The M/V Arktis Sky case (Docket No. 92-7219) recently decided by the 2nd Circuit Court of Appeals in New York raises a point of some importance to those engaged in international shipping with the United States.

The central issue on appeal was whether the Carriage of Goods by Sea Act (Cogsa) prohibited an ocean common carrier from contracting away its responsibility for loading and stowing cargo.

By was of background, Cogsa provides that every bill of lading that is evidence of a contract for the carriage of goods by sea to or from the United States, in foreign trade, shall have effect subject to the act’s provisions. Under Cogsa, the ocean carrier “shall properly and carefully load, handle, stow, carry, keep, care for, and discharge the goods carried.” The statutory duty makes the carrier liable for the negligent acts of its master, crew, stevedores and agents that relate to cargo.

It should be emphasized that Cogsa is not applicable to charter party contracts (private carriage). Parties entering into charter parties for private carriage of goods by sea are free to allocate risks contractually with the result that the responsibility for cargo loss falls on the party who agreed to perform the duty involved.

In private carriage, charter parties are commonly fixed on a “Free In-Out Stowed” basis (FIOS). The cargo will be loaded, stowed and discharged by the charterer or its stevedore, free of risks and expense to the shipowner. However, if bills of lading are issued by a ship under charter, the bills must comply with the terms of Cogsa.

The M/V Arktis Sky case was commenced in New York district court by a consignee against an ocean carrier for cargo damage caused by a shift in stow. The shipowner defended on the ground that stowage was performed by stevedores hired by the cargo shipper. The shipowner argued that it had protected itself from the responsibility of poor stowage by utilizing an FIOS clause in the negotiable bill of lading.

Two decades ago the 2nd circuit proclaimed that Cogsa creates a non-delegable duty on behalf of the common carrier to load and stow cargo properly. However, the district court in the M/V Arktis case found this proclamation to be dictum (a mere assertion) and that the carrier’s duty was not genuinely non-delegable.
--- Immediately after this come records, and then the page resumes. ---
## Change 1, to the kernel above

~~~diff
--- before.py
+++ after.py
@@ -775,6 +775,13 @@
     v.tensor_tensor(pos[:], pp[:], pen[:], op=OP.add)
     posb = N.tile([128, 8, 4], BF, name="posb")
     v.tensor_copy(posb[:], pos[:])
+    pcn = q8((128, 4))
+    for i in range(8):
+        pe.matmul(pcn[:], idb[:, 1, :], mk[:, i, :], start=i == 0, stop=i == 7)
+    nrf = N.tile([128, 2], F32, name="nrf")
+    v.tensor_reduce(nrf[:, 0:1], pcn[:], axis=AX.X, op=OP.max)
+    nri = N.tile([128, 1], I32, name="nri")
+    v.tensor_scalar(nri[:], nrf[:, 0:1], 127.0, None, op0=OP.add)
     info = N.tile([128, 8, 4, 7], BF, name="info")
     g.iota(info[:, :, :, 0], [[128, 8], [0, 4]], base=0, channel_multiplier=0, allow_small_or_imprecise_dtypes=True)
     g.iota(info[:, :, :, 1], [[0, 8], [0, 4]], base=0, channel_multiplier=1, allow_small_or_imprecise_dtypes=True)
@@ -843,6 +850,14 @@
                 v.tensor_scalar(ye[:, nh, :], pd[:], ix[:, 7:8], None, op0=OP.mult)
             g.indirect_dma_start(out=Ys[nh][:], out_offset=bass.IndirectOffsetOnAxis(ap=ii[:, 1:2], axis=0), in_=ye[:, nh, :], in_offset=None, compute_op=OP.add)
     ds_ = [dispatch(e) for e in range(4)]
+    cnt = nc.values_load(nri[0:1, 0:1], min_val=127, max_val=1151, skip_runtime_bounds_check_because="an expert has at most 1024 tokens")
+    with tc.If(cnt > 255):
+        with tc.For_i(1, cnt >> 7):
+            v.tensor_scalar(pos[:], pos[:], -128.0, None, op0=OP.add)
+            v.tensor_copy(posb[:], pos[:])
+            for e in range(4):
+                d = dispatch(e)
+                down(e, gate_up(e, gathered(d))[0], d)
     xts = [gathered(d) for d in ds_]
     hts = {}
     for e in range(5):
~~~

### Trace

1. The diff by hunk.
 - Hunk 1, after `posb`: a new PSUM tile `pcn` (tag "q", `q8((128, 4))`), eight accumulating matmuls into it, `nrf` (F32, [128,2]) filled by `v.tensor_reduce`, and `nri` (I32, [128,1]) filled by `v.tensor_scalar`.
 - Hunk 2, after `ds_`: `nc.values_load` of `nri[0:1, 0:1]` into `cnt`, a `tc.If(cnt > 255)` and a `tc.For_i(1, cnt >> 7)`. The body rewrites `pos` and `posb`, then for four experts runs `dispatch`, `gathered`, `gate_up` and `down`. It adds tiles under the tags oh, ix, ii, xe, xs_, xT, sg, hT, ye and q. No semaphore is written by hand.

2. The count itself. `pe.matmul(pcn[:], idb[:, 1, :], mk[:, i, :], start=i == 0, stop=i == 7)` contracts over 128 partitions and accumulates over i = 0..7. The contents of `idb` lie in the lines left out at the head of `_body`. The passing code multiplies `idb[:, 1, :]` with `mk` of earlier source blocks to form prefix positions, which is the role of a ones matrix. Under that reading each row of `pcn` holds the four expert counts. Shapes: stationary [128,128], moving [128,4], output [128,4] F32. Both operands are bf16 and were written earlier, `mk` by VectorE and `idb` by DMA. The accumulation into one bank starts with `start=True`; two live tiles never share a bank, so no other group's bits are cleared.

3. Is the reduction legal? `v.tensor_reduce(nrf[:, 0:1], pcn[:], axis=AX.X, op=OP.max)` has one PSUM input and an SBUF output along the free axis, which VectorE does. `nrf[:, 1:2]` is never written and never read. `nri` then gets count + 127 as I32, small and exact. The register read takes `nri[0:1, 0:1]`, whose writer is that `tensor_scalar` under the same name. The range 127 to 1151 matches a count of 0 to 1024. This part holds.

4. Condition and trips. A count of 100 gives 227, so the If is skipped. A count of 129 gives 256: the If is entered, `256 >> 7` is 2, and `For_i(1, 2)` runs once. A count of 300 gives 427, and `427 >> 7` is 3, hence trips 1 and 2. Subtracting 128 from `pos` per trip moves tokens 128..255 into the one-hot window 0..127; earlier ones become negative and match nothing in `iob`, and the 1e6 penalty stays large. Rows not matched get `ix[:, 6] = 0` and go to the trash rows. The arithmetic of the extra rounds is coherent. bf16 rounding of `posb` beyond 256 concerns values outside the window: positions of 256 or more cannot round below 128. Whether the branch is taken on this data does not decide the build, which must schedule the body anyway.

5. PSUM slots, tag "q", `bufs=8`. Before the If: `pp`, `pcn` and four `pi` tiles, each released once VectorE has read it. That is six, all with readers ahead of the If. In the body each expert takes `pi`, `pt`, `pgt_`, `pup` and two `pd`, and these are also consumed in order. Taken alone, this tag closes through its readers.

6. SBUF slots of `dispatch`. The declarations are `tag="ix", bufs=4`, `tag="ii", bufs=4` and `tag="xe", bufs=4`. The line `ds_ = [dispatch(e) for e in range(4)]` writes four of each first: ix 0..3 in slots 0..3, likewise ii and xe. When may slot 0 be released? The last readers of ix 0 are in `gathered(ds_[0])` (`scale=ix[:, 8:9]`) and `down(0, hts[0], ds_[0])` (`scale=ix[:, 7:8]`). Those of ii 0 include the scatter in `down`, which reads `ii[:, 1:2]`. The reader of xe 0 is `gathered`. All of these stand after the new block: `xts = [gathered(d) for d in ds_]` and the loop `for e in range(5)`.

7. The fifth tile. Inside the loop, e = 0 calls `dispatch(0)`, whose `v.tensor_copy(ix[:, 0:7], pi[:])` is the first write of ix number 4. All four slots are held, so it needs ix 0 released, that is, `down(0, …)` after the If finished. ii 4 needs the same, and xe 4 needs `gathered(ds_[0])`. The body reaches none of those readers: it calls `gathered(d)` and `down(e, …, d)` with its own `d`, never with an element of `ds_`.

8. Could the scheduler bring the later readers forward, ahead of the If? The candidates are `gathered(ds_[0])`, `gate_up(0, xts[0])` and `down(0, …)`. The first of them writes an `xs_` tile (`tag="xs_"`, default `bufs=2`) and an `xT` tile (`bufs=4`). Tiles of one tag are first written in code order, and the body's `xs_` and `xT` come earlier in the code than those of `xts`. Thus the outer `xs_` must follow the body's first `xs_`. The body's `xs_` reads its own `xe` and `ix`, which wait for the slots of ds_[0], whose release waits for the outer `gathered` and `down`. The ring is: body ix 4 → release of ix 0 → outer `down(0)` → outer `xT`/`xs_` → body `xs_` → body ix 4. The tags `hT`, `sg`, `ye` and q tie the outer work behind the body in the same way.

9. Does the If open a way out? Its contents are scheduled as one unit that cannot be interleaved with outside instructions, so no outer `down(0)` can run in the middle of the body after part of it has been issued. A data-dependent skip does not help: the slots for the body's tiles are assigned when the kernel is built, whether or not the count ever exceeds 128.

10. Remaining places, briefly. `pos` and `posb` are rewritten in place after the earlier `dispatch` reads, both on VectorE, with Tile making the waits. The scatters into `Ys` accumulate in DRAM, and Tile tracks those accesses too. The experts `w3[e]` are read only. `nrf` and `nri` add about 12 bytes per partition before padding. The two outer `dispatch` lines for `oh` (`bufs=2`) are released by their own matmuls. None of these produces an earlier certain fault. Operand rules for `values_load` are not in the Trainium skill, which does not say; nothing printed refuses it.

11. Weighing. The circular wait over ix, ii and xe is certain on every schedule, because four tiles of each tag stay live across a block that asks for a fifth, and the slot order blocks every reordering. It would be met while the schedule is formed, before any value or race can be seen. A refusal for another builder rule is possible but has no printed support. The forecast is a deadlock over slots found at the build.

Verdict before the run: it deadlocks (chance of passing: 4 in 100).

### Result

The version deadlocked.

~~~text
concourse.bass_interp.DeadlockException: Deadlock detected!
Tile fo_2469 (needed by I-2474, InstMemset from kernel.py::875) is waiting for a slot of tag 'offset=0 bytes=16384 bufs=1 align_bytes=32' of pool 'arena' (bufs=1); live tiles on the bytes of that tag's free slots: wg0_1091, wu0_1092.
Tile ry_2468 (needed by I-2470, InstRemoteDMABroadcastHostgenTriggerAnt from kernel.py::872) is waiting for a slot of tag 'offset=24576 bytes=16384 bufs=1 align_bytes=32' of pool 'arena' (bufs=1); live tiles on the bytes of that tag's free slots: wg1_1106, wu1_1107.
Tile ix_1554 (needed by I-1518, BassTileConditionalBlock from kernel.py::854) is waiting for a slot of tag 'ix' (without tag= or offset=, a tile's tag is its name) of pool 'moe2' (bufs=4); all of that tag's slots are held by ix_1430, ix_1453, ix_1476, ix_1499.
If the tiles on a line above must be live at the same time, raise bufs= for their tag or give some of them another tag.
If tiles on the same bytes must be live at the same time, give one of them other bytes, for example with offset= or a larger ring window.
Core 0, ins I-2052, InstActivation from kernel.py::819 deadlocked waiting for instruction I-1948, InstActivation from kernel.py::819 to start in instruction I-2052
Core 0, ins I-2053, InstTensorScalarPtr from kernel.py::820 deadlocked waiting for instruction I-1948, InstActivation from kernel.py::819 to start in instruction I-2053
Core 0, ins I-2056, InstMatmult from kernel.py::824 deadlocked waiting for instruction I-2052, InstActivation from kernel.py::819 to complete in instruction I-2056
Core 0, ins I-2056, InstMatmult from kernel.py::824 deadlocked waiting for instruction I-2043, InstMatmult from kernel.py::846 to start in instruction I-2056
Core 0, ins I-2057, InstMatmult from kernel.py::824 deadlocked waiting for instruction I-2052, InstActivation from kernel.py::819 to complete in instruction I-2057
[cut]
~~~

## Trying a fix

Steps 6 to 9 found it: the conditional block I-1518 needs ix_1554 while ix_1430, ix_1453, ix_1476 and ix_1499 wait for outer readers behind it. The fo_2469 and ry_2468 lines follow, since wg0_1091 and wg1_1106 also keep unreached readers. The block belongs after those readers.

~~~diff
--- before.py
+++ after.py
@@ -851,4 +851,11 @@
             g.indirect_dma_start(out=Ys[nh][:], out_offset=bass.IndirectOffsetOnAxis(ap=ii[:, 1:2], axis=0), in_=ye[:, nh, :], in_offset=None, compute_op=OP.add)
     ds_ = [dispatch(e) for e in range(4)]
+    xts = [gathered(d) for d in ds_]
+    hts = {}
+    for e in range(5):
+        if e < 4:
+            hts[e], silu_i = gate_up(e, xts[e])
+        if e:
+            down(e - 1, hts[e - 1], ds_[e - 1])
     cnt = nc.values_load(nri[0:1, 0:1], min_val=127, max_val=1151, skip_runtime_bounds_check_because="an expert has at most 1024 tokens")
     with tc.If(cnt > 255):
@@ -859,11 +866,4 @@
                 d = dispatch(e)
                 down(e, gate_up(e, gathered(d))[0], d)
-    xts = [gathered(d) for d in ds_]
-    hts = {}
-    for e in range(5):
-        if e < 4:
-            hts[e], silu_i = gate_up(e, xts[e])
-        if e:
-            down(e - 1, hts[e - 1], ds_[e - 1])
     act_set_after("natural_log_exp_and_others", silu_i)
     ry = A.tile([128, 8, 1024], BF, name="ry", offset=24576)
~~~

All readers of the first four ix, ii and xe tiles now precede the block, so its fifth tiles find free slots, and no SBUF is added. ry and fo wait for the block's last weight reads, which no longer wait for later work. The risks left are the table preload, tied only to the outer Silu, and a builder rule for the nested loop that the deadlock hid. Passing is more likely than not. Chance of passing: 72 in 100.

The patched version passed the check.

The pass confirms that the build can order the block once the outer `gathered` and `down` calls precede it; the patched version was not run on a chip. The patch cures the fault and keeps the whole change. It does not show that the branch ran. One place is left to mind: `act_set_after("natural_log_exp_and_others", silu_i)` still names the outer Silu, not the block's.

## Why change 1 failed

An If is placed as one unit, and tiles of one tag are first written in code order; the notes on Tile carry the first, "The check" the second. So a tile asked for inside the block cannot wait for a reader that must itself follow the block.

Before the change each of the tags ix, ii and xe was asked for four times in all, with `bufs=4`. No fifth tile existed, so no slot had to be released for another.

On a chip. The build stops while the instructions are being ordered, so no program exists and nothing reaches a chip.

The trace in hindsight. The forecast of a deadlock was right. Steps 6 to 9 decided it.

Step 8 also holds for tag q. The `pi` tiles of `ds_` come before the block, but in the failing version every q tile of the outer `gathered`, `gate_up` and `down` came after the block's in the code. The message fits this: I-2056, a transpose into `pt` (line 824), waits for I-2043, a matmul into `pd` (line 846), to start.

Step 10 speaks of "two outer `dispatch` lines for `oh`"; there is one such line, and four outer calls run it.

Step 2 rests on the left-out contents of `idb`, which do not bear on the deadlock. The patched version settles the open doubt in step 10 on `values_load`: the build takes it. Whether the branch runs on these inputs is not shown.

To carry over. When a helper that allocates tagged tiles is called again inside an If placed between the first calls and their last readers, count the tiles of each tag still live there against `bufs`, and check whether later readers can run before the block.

Thus, the district court helf “that a carrier is not responsible for the consequences of improper stowage by agents of the shipper pursuant to an FIOS bill of lading.”

The appeals court found the district court’s holding directly contrary to Cogsa:

“Any clause . . . . in a contract of carriage relieving the carrier . . . from liability for loss or damage to . . . goods arising from negligence, fault or failure in the duties and obligations provided (to Cogsa), shall be null and void and of no effect.”
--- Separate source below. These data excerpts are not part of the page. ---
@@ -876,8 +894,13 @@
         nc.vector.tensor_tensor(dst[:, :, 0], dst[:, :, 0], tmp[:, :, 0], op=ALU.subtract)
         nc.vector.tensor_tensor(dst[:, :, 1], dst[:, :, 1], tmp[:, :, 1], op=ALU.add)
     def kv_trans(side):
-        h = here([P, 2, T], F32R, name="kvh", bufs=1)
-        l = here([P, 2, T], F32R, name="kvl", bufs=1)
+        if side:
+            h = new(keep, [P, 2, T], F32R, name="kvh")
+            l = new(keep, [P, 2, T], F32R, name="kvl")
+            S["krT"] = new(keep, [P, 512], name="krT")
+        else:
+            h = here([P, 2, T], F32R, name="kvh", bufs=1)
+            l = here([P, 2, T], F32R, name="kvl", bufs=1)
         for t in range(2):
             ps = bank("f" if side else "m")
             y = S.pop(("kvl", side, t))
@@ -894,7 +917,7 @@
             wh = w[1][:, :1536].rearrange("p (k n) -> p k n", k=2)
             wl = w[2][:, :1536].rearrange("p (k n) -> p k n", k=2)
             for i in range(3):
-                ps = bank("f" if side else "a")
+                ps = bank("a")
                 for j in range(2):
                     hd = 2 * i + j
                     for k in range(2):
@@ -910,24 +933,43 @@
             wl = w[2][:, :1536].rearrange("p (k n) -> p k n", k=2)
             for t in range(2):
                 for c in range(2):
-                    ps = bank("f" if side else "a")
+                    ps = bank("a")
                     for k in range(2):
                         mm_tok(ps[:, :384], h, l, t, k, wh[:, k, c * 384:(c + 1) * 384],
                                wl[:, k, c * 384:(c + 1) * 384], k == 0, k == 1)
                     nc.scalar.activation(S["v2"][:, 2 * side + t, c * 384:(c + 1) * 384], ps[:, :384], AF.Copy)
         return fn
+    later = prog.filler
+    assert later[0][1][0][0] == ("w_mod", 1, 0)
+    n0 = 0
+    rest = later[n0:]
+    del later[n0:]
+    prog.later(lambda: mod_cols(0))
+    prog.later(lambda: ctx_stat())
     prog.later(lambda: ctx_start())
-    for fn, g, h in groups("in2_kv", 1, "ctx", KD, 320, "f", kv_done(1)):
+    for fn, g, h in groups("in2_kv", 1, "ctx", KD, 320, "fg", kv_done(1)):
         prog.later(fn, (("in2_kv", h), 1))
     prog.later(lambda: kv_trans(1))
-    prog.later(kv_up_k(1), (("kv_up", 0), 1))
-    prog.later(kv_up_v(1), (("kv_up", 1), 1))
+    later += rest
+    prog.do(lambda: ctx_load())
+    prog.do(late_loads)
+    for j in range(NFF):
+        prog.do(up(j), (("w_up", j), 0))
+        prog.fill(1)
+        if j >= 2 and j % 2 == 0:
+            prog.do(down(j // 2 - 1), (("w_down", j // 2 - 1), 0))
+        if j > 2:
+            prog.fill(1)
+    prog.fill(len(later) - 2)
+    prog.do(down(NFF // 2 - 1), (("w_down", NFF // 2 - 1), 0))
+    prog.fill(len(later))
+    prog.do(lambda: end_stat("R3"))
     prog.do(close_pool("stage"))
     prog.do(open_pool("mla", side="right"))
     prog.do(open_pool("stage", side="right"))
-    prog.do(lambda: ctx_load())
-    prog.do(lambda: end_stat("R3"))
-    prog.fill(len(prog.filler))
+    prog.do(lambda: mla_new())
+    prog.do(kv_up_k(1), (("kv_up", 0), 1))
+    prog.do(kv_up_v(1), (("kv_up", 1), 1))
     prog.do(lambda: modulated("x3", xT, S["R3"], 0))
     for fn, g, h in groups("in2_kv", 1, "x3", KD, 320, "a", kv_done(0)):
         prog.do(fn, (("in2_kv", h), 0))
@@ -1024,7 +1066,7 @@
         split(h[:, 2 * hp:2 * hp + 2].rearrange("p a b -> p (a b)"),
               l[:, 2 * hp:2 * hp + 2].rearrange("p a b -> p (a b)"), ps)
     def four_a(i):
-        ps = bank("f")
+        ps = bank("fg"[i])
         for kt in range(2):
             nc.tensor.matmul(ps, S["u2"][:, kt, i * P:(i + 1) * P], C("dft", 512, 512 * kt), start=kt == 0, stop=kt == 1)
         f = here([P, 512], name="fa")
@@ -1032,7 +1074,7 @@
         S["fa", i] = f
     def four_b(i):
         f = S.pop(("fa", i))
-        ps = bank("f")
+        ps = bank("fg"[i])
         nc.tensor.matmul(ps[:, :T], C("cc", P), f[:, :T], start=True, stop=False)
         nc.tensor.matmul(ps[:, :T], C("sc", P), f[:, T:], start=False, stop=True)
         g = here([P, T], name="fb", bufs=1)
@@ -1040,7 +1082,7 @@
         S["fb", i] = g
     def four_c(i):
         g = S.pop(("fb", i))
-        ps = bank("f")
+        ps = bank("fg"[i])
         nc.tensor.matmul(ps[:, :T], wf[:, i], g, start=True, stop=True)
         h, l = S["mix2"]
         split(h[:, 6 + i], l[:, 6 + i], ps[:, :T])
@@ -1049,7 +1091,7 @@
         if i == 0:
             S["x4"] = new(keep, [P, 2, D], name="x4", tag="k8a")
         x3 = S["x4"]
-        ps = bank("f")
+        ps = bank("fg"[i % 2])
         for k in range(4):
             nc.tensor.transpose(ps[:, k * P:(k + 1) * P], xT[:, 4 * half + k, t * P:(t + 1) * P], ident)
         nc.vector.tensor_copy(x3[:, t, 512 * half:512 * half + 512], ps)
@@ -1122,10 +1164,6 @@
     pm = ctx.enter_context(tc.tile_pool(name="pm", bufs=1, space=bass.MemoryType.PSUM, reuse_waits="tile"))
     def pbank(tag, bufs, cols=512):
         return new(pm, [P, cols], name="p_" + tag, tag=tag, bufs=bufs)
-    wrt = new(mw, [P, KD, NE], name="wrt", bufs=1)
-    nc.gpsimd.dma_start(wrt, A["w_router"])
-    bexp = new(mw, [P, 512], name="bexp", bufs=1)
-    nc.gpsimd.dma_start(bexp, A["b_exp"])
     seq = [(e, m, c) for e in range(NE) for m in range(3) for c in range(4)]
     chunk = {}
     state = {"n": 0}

It held the FIOS agreement was “null and void” under Cogsa because it purported to relieve a carrier of liability for negligence in one of its duties, the stowage of cargo.

“There should be little doubt that the purpose of Cogsa is to place primary responsibility for the safety of the cargo upon the vessel, its operators and owners. The parties cannot by private agreement circumvent the legislative purpose of (Cogsa).”

The M/V Arktis Sky case now makes it patently clear that Cogsa prohibits an ocean common carrier from delegating its responsibility for properly loading and stowing cargo.